Democratic Republic of Congo’s national electoral commission (CENI) said in a statement the blaze had destroyed 8,000 of 10,368 voting machines due to be used in the capital Kinshasa, but said the election would go ahead as scheduled.
CENI did not say who it believed to be responsible for the fire - which broke out about 2 a.m. (0100 GMT) in the Gombe riverside area of Kinshasa that is also home to President Joseph Kabila’s residence - but the ruling coalition and leading opposition candidates immediately traded accusations of blame.
Kabila’s Common Front for Congo (FCC), which is backing former interior minister Emmanuel Ramazani Shadary in the presidential race, accused opposition candidate Martin Fayulu of inciting violence earlier this month.
“Over the course of this electoral campaign, (Fayulu) called on his supporters and sympathizers to destroy electoral materials,” the FCC said in a statement.
Fayulu rejected the charge and suggested that state security forces might have been behind the blaze.
“The fire erupted in a building guarded by the Republican Guard,” Fayulu told Reuters. “You understand today that the Kabila people do not want to organize elections.”

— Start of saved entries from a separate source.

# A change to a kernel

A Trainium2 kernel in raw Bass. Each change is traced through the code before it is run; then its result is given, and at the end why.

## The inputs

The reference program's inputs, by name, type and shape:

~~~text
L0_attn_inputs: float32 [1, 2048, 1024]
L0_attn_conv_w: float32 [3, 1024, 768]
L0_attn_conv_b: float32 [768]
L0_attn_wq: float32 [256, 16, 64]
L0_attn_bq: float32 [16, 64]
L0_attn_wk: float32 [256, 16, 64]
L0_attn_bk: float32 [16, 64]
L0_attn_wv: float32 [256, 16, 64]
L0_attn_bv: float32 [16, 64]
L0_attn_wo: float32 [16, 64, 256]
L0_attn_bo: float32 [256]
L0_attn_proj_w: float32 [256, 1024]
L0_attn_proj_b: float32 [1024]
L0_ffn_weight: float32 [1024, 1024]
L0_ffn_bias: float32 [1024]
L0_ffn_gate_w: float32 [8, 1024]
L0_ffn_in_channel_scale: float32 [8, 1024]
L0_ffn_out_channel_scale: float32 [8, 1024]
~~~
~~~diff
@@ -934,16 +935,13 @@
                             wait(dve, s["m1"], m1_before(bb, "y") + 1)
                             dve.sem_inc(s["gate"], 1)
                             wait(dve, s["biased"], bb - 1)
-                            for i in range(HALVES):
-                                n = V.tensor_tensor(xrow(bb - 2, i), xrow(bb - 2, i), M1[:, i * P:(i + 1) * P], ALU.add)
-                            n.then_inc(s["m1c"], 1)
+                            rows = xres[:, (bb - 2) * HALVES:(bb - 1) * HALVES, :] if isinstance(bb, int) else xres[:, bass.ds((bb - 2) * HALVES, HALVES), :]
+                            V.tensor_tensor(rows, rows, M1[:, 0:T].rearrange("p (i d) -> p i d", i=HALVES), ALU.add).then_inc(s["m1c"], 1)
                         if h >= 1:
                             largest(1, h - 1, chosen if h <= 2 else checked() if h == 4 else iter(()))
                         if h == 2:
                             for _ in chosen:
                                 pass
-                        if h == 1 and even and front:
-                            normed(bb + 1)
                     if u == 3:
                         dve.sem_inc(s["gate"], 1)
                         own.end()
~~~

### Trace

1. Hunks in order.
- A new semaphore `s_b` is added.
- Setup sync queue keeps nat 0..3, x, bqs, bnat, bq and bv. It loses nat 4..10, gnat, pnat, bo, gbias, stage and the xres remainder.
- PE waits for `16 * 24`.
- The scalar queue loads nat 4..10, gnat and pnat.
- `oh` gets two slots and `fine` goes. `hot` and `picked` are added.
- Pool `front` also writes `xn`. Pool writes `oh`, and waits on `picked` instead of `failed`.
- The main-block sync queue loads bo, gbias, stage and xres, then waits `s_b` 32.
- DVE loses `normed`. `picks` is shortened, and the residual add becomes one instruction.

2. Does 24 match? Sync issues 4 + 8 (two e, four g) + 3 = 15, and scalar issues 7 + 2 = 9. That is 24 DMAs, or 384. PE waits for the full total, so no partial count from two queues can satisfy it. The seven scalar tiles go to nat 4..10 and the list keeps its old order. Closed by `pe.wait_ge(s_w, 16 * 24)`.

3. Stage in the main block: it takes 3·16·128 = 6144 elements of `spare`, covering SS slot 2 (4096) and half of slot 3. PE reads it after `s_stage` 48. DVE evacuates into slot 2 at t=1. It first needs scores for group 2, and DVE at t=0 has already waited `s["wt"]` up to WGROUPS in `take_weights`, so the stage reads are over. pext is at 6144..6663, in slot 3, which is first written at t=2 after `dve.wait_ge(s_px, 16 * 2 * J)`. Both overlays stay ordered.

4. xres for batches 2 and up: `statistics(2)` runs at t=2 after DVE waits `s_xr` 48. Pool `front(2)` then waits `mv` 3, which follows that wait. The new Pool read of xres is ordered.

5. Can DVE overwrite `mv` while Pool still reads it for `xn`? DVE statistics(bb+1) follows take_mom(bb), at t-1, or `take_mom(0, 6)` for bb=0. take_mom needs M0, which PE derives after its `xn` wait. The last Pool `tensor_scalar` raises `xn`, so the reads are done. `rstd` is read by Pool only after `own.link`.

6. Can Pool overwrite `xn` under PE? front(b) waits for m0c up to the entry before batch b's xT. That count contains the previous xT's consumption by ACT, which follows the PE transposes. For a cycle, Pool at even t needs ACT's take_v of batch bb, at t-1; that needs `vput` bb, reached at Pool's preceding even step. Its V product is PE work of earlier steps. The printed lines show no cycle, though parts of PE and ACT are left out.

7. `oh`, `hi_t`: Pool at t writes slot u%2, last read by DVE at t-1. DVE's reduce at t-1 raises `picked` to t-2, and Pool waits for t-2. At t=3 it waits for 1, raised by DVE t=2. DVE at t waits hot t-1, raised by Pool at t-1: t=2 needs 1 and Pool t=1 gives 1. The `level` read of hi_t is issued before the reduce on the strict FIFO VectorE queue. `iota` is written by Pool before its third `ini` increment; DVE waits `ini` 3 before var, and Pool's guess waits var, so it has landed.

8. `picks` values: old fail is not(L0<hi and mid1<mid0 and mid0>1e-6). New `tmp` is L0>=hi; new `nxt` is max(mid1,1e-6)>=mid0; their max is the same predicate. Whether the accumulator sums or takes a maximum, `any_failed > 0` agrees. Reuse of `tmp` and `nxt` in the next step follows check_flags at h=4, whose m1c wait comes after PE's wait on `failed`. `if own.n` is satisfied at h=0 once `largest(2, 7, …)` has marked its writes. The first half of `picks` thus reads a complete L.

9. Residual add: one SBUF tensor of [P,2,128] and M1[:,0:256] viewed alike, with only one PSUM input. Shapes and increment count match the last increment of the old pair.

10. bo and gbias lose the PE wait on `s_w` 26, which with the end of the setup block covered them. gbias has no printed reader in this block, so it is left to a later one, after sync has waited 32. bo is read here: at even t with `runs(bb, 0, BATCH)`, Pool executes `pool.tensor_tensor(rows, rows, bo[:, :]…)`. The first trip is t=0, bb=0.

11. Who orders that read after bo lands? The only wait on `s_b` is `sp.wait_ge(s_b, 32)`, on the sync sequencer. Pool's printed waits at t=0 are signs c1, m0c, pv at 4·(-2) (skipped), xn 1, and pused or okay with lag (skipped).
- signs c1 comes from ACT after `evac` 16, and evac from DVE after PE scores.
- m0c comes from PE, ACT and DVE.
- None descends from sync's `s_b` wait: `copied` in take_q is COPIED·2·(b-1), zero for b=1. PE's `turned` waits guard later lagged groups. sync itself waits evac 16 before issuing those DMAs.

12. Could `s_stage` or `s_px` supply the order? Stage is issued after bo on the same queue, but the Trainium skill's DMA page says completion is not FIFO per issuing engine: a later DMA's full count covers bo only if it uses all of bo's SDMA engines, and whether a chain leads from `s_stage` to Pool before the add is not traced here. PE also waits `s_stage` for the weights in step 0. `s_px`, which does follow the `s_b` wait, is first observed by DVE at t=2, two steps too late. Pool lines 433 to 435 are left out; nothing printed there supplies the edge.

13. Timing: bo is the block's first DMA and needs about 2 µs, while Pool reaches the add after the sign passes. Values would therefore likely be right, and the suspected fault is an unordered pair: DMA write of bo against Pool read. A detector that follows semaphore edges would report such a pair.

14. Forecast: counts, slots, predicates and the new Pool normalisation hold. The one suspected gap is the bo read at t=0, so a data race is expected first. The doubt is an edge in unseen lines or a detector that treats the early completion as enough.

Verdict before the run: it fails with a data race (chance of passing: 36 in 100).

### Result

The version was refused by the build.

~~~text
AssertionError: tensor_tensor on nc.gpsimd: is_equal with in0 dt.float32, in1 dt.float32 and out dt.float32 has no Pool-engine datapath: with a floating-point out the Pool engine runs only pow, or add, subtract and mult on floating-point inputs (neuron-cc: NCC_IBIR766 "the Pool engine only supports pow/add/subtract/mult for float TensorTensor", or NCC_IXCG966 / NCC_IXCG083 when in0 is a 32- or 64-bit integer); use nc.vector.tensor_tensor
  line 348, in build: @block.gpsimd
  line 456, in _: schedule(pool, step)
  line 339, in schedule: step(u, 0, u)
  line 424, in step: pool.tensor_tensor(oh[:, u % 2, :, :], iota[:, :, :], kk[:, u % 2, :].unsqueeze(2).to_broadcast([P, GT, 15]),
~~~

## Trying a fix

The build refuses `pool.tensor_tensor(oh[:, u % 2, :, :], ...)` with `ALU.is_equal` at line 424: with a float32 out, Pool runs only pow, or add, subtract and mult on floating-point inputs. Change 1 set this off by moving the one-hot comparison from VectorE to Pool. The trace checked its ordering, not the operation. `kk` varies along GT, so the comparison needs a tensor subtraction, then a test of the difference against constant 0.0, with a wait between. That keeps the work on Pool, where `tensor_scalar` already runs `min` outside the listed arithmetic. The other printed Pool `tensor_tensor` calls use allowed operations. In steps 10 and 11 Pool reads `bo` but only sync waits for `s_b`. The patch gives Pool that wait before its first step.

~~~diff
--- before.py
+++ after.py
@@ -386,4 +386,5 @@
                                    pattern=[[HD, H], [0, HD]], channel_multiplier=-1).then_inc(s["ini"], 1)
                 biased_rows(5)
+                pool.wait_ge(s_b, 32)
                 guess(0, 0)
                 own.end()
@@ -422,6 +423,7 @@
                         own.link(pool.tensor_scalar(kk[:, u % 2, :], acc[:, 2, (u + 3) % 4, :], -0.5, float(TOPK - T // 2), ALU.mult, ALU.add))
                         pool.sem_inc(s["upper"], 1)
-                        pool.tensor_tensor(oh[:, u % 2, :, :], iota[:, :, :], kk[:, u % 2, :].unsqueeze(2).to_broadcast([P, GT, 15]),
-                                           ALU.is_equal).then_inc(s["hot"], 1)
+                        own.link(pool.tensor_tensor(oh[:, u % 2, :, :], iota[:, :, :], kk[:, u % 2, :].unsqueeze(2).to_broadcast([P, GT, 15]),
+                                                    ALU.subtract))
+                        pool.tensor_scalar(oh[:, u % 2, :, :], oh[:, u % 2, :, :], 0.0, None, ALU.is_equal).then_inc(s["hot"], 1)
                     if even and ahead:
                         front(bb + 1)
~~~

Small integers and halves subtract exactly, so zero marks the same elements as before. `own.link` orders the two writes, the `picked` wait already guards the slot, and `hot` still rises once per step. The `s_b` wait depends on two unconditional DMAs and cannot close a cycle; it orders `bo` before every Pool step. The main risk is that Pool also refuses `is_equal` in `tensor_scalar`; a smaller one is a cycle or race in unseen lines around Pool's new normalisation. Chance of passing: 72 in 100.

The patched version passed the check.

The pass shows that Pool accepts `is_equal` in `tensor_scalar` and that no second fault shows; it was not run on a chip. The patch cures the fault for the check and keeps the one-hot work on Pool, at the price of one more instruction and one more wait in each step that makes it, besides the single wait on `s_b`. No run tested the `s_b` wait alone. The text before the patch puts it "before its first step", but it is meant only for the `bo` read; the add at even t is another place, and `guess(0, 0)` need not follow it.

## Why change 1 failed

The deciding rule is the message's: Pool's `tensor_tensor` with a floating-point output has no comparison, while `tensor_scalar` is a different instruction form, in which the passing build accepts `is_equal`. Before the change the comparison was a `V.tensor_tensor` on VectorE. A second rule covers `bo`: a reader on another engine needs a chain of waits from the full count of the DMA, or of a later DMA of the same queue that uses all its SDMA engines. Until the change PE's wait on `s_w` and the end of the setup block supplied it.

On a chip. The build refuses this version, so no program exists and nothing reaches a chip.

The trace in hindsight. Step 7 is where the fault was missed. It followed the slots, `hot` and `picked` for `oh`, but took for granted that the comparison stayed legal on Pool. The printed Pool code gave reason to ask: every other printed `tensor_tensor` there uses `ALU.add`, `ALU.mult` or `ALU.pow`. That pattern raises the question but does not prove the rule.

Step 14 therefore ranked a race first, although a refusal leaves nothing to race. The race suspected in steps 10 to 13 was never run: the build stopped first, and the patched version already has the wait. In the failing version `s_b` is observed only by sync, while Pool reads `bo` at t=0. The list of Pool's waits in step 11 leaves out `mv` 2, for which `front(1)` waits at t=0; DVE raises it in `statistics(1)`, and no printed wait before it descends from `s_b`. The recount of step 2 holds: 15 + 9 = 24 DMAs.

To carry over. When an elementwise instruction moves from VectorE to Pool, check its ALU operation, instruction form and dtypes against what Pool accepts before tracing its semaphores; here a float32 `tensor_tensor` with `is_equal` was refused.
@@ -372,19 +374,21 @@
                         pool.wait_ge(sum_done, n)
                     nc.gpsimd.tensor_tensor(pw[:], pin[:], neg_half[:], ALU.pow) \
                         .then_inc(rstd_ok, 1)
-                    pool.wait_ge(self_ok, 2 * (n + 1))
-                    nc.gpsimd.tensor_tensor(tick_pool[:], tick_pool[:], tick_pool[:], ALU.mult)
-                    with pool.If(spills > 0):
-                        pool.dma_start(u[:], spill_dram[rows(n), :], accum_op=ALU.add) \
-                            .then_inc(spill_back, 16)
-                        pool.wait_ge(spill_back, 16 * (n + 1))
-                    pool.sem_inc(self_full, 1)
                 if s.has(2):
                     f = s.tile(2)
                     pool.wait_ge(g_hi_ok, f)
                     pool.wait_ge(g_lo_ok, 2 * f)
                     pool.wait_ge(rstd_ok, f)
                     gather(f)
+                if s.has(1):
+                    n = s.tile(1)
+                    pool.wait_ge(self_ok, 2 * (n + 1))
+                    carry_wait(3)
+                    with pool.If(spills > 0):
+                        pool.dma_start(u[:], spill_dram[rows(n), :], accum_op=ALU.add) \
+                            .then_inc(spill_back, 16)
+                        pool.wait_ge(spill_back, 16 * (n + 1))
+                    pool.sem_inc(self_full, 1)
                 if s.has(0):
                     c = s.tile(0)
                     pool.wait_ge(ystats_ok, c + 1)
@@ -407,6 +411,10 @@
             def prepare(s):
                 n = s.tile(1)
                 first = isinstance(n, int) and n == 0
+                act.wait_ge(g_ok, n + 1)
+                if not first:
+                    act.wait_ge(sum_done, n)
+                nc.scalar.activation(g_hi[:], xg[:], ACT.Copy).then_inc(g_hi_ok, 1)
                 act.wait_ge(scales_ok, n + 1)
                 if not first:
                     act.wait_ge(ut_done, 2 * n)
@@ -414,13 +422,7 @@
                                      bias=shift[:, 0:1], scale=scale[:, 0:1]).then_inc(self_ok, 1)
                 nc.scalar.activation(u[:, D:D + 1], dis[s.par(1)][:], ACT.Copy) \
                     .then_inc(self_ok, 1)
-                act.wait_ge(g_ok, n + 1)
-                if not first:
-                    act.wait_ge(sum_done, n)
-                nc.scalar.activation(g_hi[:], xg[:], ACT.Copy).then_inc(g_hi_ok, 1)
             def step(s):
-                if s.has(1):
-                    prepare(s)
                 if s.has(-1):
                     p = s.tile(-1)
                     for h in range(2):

Felix Tshisekedi, the other leading opposition candidate, also suggested on local radio that the government was responsible. “How is it that what should be the best protected place in the republic at this time can burn so easily?” he said.
Barnabe Kikaya Bin Karubi, a Kabila adviser, said police guarding the warehouse had been arrested and that forensic police had launched an investigation.
Kabila, in power since his father’s assassination in 2001, is due to step down because of constitutional term limits.
The vote has already been delayed by two years due to what authorities said were logistical challenges but the opposition said were obstacles put in place out of Kabila’s reluctance to relinquish power.
This month’s highly anticipated vote could mark Congo’s first peaceful transition of power since independence in 1960, after decades marked by authoritarian rule, assassinations and civil wars in which millions of people are thought to have died. (Reuters)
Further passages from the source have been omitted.